Nith mul Gurthak stood very still, thinking furiously.

If future conflict with these Sharonians was avoided, it would be obvious to almost anyone that a great deal of the credit for it went to Hundred Olderhan. After all, he would be the one who'd saved the lives of the two Sharonian prisoners—made them his own shardonai—who had provided the critical insight into who and what Sharona truly was. Not to mention the prisoners who had taught Arcanan diplomats how to speak the Sharonians' language.

But if future conflict wasn't avoided, then young Jasak would get no credit for preventing it and still have to face the consequences of having started it. And if it turned out that it had all started out of his own incompetence or cowardice, and that he'd then falsified his report, knowing it couldn't be challenged because every man of his company had been killed or captured by the enemy as a direct consequence of his incompetence while he himself was safe in the protection of Fort Rycharn . . . 

It wouldn't be easy to sell, but it wouldn't be impossible, either. Not with the proper groundwork, and not with the elimination of so many witnesses who might have corroborated Olderhan's version of what had happened. There were only three survivors from the company, beside vos Hoven and Olderhan himself, and if they couldn't be suborned, there was always the possibility of securing obedience by taking hostages. That had worked often enough in the past. Or they could simply be eliminated. Klian would have to go, too, of course. But with all of them gone . . . 

Mul Gurthak drew in several breaths, then, finally, looked back down at the chained shakira on his office floor.

"All right, there may be one way out of this mess you've made. Listen closely, do you understand me? Because if you bungle this, I will personally hunt you down, put the rankadi knife in your hands, and watch you cut your own throat with it.

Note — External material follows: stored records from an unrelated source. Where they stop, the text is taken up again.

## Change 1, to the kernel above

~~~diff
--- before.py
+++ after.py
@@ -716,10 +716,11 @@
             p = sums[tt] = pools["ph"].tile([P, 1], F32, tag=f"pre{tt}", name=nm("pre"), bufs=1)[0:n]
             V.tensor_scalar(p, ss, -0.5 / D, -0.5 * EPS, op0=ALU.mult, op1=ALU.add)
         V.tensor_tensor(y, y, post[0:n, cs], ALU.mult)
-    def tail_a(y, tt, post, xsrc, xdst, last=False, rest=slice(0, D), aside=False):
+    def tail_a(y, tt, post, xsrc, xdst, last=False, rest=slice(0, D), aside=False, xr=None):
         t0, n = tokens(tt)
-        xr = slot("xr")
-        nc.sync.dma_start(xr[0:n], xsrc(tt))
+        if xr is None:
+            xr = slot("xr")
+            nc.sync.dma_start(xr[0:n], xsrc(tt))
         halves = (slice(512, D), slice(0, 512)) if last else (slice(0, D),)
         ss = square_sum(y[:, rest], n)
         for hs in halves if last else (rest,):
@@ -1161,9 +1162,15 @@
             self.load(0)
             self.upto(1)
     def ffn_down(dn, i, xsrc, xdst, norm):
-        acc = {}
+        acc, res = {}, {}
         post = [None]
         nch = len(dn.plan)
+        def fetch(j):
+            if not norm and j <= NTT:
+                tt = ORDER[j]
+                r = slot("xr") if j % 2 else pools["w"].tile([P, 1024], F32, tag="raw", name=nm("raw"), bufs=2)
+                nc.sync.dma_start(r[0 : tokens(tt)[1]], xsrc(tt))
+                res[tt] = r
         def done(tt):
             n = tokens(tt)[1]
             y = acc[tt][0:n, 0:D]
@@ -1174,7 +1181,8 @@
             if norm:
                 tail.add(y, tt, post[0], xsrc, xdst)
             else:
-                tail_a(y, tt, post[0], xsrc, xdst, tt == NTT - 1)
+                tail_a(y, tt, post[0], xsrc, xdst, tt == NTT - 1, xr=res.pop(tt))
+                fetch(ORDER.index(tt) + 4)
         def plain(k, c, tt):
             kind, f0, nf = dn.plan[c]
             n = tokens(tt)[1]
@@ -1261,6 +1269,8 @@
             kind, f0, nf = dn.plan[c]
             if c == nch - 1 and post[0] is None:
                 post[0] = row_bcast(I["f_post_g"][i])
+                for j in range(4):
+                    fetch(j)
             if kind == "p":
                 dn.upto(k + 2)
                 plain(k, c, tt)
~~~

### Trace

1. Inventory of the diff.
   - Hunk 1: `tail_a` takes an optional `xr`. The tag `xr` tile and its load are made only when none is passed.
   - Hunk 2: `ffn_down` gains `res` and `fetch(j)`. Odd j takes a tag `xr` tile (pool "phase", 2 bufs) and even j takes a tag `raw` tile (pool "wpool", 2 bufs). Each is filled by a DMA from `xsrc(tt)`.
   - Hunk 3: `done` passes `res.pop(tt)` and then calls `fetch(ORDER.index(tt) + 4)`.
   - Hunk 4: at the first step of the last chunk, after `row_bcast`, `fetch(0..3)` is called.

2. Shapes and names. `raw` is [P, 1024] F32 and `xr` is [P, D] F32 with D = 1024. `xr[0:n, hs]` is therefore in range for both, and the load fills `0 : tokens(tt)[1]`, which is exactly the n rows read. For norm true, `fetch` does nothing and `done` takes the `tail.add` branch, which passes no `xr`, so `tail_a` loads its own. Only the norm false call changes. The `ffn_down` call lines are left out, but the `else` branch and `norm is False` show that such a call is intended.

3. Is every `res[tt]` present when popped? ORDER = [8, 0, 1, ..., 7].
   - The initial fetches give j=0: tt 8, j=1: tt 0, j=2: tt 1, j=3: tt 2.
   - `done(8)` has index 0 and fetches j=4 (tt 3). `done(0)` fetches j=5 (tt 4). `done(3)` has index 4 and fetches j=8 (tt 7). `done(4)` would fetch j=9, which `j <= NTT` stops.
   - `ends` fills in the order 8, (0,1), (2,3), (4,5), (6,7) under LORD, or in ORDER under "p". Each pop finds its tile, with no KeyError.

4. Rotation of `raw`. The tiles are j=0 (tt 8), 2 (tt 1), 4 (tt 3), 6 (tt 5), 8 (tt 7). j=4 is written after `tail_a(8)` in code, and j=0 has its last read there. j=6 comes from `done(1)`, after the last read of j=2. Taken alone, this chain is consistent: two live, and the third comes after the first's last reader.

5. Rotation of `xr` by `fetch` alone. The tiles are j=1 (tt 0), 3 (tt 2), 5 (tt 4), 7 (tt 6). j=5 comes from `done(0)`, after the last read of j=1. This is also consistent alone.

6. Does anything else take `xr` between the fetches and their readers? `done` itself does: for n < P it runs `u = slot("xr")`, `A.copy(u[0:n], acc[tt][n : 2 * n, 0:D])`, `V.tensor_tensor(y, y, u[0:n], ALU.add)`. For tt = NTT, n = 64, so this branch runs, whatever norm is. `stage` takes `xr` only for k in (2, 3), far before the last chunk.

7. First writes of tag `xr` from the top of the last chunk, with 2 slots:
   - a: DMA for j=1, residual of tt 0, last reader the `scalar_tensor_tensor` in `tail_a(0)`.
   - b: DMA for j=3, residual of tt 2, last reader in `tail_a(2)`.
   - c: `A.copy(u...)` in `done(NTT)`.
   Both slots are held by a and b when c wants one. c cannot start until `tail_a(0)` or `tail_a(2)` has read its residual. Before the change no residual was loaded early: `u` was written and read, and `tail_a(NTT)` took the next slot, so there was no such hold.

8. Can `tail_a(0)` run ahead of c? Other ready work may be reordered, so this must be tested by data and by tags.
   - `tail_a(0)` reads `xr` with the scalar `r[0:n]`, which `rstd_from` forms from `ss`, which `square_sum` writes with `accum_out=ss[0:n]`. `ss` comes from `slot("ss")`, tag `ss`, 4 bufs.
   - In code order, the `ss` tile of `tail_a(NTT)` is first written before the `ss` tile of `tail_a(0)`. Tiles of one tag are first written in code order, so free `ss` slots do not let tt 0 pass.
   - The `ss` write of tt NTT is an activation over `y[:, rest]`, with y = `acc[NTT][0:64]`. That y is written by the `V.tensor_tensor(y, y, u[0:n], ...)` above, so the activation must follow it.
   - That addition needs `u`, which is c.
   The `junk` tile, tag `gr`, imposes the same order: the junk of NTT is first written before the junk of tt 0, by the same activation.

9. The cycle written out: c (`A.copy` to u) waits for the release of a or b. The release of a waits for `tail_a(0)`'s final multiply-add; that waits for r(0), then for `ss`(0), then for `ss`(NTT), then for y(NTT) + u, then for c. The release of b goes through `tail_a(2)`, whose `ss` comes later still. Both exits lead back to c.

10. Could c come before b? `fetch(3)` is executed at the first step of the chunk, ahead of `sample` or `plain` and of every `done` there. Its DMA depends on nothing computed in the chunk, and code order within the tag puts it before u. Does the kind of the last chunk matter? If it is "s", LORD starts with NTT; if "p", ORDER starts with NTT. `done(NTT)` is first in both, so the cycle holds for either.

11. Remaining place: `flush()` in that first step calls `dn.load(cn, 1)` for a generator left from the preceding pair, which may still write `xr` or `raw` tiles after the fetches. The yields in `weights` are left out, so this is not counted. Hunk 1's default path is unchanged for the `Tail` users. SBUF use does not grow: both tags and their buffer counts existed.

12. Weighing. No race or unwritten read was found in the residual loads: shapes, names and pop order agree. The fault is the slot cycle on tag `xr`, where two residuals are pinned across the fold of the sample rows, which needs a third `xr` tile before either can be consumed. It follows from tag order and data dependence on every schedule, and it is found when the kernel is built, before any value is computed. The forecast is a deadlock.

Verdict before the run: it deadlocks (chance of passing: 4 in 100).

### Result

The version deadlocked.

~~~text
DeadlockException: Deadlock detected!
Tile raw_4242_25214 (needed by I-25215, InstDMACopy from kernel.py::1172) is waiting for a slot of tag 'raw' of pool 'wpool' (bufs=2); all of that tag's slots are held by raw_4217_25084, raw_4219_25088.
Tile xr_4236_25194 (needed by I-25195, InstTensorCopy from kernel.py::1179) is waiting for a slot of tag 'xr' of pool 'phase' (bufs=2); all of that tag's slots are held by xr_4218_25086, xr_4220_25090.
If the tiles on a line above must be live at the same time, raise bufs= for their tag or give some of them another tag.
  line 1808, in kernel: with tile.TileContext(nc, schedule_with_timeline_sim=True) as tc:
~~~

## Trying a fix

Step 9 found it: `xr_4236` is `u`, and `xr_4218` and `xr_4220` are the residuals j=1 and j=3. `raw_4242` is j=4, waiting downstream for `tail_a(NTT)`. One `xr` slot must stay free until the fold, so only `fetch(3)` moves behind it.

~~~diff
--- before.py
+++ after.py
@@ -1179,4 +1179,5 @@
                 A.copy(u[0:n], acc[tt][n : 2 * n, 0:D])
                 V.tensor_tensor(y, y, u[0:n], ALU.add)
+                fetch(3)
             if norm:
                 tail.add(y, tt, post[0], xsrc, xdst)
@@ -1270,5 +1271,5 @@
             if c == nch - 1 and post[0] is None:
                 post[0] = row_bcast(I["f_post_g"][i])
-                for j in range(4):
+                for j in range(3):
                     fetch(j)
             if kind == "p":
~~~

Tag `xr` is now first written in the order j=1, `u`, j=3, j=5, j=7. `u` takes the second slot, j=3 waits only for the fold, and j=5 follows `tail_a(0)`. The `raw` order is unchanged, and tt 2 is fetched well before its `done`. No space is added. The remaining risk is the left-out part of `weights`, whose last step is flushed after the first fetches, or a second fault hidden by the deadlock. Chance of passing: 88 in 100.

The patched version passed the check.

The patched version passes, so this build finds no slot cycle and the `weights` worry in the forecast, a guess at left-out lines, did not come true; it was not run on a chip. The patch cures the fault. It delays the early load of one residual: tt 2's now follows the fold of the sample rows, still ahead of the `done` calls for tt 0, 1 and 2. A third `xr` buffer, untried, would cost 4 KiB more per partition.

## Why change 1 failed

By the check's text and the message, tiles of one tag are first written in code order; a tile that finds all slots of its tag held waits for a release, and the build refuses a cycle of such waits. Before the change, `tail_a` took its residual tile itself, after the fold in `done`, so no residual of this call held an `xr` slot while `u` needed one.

Have I made myself perfectly clear on that point?"

"Y-yes, Mightiest Lord."

"Good. See that you remember, because you're not going to enjoy this process. I don't give a rat's ass about that, either, do you understand me? You'll do exactly what I tell you. You'll swallow the stigma, the shame, and the punishments you've earned, and in the end, you may well fail anyway. But if you succeed, I won't issue the order to commit rankadi. That's the only bargain you'll get; is it one you can live with, or shall I hand you the knife right now?"

Vos Hoven lay trembling under the two thousand's cold, implacable stare for a small eternity. Then, finally, he gulped and nodded convulsively.

"Yes, Mightiest Lord," he whispered. "I understand."

"Good!" mul Gurthak repeated. "Now shut up, and for once in your worthless life, listen!"